Costs are tractable — $50/mo cap is far below the savings from one prevented production incident.

Negative

Engineering investment — ~30 hrs across Phases 4-6, plus ongoing rubric maintenance (~1 hr/wk).
Cost floor — even at low volume, the harness costs ~$9-50/mo.
Judge bias correlation risk — three frontier models may agree because of shared training data. Mitigated by weekly human calibration + persistent per-judge tracking.
False-positive abort risk on Bridge — a deploy with high but variant scores might trip abort. Mitigated by per-category thresholds + 200-interaction minimum window + p<0.05.
Auto-fix Job 3 risk surface — generated PRs could be wrong. Mitigated by hard allowlist on touchable files + type/test gates + Bridge catches anything that does ship.

Neutral

New D1 tables: grader_verdicts, grader_clusters, grader_calibration_samples. All cold path.
New cron triggers (5 added): grader-calibration, harness-job1-detect, harness-job4-verify, harness-job6-report, bridge-controller.
New CF Workflows (2 added): harness-investigate, harness-autofix.
Tool count unchanged by this ADR.

Alternatives considered

Continue with error_ledger only. Rejected — silent quality regressions stay invisible.
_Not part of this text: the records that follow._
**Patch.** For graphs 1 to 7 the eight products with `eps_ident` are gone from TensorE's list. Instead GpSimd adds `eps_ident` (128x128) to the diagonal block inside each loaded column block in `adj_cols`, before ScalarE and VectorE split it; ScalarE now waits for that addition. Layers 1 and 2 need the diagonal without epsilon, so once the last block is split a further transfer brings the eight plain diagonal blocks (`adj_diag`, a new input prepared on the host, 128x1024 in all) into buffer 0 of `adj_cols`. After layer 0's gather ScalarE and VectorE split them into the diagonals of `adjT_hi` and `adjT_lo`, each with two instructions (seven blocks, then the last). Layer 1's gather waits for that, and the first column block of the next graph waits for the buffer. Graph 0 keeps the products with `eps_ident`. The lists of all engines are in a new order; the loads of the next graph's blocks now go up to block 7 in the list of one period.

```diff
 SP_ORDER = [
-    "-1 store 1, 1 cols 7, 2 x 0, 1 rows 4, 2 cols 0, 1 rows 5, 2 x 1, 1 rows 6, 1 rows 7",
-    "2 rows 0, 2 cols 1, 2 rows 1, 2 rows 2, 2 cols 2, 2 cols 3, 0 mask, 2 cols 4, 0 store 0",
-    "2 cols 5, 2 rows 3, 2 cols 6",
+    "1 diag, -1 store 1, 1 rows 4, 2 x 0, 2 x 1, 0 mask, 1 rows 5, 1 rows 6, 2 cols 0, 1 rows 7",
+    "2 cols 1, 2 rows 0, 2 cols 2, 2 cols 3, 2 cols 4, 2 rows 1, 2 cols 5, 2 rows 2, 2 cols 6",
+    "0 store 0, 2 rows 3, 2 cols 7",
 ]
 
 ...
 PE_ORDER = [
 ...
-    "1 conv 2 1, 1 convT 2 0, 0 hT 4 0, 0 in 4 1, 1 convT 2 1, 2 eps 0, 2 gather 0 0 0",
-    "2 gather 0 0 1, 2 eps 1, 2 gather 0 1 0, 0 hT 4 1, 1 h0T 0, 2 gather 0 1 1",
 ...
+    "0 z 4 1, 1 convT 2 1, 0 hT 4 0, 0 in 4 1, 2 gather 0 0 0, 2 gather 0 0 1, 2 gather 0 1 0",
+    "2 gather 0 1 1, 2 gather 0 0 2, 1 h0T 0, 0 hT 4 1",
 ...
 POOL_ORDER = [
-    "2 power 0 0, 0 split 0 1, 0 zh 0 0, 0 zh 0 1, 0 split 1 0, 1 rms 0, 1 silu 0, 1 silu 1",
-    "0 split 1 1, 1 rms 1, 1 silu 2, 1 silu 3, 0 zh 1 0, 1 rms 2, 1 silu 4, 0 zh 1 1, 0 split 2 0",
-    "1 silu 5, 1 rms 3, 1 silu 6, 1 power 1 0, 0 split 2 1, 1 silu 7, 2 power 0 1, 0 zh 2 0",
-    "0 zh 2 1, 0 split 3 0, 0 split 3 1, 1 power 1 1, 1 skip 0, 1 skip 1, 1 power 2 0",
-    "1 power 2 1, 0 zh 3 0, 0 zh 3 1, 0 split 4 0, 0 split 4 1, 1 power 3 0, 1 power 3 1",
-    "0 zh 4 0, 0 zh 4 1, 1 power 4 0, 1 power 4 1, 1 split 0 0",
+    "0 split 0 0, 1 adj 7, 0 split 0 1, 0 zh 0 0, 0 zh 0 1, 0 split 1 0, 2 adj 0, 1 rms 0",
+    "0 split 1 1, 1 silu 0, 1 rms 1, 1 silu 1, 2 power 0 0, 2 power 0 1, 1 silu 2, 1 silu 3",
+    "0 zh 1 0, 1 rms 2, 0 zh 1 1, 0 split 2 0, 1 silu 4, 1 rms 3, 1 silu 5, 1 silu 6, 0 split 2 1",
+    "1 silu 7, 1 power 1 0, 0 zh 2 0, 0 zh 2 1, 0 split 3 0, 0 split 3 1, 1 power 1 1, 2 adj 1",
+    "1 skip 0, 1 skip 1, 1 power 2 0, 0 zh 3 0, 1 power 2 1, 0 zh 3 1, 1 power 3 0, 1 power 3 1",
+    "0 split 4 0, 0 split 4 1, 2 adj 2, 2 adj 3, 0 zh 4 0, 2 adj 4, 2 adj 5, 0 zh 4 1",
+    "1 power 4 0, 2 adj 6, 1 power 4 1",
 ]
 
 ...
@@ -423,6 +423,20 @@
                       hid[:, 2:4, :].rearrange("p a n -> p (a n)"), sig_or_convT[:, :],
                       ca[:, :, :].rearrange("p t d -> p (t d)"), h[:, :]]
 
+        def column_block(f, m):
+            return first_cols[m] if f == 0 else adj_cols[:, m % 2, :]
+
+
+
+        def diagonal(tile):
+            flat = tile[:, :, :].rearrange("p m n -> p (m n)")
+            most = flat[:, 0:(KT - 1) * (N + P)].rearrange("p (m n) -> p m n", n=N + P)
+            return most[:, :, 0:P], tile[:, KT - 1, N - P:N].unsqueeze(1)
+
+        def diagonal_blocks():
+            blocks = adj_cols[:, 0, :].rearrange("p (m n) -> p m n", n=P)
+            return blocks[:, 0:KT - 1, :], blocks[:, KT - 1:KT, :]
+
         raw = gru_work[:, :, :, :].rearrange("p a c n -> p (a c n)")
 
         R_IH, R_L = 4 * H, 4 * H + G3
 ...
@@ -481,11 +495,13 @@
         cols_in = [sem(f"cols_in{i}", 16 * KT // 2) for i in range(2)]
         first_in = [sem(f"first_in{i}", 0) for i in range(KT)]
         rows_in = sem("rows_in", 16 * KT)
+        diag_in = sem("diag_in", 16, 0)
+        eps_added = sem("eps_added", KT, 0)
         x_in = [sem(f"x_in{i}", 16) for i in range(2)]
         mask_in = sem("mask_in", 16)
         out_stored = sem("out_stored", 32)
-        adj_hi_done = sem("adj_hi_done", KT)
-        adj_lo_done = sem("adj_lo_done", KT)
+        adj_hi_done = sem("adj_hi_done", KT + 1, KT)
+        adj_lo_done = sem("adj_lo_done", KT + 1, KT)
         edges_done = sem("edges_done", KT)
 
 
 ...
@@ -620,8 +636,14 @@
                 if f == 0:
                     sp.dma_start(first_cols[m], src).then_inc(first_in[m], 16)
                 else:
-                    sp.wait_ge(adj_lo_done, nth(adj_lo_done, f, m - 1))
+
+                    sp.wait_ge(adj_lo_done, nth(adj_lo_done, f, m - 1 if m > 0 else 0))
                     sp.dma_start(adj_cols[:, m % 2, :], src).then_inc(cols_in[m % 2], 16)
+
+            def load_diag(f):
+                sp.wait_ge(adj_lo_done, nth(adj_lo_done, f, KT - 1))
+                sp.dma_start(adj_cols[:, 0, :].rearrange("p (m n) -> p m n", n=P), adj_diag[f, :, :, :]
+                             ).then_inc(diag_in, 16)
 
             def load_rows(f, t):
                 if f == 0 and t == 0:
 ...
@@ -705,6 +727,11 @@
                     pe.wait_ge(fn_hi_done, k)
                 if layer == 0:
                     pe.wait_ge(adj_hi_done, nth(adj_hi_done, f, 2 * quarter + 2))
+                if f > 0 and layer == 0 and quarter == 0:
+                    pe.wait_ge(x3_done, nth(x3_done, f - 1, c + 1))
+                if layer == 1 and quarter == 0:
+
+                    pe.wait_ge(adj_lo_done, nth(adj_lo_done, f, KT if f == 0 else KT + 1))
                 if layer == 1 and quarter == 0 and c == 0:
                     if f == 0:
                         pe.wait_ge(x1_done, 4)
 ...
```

Already the status quo and already failing on the “is the answer good” question.
Single-judge grader. Rejected — known self-preference bias when a Claude judge grades a Claude response. CREAO’s tri-judge mitigates this.
Synchronous grader in the request path. Rejected — adds 500ms-2s of judge latency to every user response. Violates invariant 10.
Run the harness as a third Worker. Rejected — invariant 1. The harness lives inside ascend-gateway-v5 (graders + Bridge) and ascend-context-worker (verdict aggregation if needed). Service Bindings between the two planes are sufficient.
Use a third-party eval vendor (Braintrust, Helicone, Galileo). Rejected — vendor lock-in on the load-bearing quality signal of the product. Also, they don’t ship the engineering pipeline (Component 2) or the Bridge (Component 3) — only the Grader. Building all three in-house is the moat.
Use Anthropic’s own MCP-side eval features. Anthropic does not currently ship a tri-judge eval primitive. If they ship one in Q3 2026, revisit.

Reversal criteria

Roll back the harness if any one holds for 30 consecutive days:

Tri-judge consensus correlates >0.95 with claude-haiku alone, indicating no panel value.
Bridge aborts ≥30% of canaries with no real regression (false-positive overload).
Cost exceeds $200/mo (4× budget).
Mishaal weekly triage burden exceeds 2 hrs/wk on average.

If reversed, retain the verdicts table for offline analysis even if scoring stops.

Acceptance

Mishaal Murawala approves the architecture and authorizes Phase 4 implementation upon plan-first PR merge.